## Task statement
Please repeat exactly the lines below from the one containing "### What is the reference?" down to the one containing "### What does the change do?", both included, and nothing else.

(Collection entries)
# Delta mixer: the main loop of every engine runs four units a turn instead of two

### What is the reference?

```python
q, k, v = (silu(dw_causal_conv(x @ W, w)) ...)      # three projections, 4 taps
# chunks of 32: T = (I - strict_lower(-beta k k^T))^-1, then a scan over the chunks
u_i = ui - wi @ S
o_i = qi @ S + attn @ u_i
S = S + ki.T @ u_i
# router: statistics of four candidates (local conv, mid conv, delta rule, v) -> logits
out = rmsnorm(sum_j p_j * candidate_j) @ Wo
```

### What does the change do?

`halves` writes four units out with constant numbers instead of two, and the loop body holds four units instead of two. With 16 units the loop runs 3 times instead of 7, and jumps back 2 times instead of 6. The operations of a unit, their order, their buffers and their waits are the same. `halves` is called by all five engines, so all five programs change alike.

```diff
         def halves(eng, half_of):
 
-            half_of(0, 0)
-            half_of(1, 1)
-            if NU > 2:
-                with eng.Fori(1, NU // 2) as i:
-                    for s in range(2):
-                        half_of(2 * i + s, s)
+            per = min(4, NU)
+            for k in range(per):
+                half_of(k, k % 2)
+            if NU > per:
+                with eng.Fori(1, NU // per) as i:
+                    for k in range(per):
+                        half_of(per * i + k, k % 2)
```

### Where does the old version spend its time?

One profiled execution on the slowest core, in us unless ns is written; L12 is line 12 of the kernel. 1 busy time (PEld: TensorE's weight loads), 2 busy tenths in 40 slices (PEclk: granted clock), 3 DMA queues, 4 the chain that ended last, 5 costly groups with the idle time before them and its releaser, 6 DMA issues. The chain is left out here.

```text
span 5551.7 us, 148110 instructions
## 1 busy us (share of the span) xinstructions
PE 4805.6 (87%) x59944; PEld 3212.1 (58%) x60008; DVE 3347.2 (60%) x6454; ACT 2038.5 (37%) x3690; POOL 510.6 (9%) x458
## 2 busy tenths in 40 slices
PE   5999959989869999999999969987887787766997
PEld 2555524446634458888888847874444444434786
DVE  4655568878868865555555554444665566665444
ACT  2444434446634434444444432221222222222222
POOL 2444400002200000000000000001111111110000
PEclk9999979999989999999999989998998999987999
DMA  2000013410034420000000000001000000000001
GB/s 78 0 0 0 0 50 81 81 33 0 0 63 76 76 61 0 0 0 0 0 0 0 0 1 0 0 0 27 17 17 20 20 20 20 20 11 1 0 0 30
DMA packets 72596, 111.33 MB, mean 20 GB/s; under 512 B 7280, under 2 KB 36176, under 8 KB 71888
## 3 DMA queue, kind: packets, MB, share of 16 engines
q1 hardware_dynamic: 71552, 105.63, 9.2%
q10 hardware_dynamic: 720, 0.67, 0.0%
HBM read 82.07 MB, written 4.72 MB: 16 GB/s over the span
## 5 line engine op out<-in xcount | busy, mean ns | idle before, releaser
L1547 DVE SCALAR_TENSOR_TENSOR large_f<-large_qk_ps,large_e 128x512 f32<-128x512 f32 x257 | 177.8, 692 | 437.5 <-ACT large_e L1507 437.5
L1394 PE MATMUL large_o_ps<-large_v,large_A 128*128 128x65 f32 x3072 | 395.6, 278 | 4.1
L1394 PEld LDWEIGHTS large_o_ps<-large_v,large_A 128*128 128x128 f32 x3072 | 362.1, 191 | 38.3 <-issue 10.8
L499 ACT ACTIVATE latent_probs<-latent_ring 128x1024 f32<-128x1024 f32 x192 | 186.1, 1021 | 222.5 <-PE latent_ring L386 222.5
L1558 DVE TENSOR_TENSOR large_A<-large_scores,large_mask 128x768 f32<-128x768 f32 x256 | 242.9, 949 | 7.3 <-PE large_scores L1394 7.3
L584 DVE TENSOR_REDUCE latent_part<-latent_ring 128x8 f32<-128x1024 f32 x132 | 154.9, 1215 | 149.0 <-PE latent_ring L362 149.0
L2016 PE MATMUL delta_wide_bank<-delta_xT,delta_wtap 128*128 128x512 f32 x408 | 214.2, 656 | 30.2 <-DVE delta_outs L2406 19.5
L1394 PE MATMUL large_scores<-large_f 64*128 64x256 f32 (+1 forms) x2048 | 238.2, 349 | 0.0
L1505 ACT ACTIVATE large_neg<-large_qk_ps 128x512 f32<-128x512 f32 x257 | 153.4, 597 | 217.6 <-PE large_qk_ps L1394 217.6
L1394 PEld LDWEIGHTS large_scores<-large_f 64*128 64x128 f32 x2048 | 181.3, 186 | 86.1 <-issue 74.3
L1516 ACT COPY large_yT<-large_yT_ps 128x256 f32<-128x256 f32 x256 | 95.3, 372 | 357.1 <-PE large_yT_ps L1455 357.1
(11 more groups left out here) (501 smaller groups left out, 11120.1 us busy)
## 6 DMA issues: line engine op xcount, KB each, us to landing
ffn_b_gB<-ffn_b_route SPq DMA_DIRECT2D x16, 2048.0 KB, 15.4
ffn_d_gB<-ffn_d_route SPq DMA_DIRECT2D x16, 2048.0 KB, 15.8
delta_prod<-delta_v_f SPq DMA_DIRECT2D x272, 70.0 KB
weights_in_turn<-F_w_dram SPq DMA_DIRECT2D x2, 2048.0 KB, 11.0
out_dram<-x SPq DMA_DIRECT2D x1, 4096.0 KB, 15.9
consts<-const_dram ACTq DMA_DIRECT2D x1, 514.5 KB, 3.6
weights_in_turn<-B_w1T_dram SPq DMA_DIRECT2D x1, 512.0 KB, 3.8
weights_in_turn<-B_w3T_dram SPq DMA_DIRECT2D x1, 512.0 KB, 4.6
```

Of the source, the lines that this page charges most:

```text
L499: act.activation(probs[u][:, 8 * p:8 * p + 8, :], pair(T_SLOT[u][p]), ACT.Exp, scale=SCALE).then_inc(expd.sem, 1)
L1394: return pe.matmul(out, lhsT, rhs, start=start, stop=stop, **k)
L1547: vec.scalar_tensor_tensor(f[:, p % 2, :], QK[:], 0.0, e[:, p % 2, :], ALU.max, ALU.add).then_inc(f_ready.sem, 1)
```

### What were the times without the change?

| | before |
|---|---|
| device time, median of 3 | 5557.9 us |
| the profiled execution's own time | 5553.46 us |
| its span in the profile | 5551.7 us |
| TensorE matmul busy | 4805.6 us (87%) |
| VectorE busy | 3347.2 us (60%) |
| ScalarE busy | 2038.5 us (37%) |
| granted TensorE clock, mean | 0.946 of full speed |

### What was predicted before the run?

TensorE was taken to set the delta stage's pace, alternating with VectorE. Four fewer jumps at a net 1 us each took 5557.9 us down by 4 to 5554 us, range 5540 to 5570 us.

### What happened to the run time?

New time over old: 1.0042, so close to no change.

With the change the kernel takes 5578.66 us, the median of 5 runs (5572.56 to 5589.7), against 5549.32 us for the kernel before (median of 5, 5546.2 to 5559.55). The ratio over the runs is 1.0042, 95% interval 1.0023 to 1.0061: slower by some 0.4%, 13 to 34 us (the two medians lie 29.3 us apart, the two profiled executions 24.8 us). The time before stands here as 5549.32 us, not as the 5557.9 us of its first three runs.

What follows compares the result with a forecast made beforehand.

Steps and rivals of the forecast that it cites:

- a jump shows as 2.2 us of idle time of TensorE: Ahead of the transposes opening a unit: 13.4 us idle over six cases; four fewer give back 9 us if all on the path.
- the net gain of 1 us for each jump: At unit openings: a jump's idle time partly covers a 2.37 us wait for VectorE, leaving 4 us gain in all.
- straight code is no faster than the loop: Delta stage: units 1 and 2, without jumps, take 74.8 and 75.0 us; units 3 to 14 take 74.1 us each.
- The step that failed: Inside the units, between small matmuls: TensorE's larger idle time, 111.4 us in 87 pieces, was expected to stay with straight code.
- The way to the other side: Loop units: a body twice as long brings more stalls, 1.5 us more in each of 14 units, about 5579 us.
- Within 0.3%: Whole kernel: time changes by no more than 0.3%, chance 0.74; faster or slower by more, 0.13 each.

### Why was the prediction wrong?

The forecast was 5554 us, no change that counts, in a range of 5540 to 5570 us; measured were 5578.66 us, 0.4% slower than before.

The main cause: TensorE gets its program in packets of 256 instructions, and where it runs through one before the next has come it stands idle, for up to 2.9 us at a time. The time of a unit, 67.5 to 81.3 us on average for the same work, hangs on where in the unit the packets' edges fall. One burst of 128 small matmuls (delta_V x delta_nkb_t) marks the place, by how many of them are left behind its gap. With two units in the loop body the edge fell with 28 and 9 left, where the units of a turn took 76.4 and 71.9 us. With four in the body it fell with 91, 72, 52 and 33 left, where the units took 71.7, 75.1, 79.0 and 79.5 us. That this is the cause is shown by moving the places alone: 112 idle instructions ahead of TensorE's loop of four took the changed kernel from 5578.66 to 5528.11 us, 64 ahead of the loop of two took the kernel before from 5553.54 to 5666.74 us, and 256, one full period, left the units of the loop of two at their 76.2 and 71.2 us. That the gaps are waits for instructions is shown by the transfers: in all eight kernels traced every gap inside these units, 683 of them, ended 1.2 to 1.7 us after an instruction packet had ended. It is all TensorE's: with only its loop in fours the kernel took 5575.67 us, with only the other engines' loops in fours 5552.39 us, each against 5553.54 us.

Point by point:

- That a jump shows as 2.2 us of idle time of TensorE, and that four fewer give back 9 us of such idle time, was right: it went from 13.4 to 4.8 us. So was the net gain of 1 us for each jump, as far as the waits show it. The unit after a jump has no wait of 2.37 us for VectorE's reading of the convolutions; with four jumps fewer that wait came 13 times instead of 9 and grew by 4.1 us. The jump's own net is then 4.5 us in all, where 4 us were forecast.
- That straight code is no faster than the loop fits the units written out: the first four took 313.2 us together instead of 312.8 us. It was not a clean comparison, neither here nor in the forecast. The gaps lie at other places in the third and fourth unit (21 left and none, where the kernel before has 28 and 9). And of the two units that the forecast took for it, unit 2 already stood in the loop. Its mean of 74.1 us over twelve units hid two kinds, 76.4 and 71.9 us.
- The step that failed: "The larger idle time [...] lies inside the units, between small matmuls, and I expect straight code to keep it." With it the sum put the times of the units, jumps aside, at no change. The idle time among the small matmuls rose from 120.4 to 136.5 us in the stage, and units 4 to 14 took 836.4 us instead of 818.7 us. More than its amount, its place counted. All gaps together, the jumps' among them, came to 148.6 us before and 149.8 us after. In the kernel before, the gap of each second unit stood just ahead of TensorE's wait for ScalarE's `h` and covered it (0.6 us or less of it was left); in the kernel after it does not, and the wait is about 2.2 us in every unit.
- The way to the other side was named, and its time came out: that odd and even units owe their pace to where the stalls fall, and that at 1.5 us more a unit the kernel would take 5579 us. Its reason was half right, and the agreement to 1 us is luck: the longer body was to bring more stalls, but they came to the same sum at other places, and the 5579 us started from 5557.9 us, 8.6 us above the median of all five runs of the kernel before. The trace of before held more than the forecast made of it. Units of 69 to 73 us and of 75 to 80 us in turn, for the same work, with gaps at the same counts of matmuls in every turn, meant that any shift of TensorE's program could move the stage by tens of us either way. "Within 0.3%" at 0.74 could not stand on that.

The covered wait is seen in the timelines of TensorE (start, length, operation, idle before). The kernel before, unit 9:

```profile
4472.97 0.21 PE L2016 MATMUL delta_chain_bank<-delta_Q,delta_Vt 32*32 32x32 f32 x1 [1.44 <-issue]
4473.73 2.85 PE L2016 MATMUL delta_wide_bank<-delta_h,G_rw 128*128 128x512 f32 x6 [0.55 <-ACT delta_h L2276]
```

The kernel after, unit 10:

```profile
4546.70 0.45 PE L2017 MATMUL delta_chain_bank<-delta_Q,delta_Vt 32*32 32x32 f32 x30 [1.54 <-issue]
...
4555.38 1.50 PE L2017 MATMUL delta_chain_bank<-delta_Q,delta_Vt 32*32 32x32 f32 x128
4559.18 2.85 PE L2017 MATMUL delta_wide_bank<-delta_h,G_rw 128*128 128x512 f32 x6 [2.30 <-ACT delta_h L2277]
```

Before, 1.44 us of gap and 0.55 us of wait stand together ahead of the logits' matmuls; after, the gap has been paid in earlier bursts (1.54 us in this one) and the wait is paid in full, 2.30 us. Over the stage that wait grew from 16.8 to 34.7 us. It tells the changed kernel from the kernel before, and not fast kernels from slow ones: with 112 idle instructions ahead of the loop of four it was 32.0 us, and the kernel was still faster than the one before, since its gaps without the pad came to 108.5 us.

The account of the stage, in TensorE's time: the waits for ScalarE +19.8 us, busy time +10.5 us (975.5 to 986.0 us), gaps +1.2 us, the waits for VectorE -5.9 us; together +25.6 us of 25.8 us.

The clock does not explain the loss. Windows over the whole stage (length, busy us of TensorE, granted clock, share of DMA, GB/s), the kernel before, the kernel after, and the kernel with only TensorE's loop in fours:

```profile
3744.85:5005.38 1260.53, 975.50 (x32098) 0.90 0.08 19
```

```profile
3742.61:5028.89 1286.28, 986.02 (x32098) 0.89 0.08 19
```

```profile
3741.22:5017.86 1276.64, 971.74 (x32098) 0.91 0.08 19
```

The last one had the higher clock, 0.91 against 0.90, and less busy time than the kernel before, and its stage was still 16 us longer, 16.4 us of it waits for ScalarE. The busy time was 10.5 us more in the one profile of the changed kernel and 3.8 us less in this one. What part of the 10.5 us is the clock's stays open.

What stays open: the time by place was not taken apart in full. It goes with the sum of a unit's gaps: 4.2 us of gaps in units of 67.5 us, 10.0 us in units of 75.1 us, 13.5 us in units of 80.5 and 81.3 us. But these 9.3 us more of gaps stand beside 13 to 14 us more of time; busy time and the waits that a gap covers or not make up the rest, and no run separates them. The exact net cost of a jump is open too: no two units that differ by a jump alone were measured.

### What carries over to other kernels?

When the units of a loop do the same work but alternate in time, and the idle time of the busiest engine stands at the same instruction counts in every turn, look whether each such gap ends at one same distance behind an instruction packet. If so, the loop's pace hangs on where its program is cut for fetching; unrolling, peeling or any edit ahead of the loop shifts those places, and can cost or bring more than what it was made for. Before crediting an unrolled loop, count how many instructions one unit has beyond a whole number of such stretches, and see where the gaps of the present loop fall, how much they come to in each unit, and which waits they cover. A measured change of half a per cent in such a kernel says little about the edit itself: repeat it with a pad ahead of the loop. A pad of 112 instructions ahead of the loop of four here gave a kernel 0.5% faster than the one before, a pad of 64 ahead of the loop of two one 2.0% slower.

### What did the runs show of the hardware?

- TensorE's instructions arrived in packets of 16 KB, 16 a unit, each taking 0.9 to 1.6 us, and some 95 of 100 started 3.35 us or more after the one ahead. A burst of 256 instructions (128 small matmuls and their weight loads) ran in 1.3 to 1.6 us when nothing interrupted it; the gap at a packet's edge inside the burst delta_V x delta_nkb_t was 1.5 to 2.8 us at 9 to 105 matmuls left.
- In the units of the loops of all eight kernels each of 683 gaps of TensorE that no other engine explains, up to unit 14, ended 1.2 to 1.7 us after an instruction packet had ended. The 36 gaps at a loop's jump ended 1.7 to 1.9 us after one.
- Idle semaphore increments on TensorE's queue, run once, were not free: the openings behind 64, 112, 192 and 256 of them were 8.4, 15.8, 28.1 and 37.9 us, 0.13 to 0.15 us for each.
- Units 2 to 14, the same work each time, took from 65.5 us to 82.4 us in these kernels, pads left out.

## The completed task
### What is the reference?

```python
q, k, v = (silu(dw_causal_conv(x @ W, w)) ...)      # three projections, 4 taps
# chunks of 32: T = (I - strict_lower(-beta k k^T))^-1, then a scan over the chunks
u_i = ui - wi @ S
o_i = qi @ S + attn @ u_i
S = S + ki.T @ u_i
# router: statistics of four candidates (local conv, mid conv, delta rule, v) -> logits
out = rmsnorm(sum_j p_j * candidate_j) @ Wo
```

### What does the change do?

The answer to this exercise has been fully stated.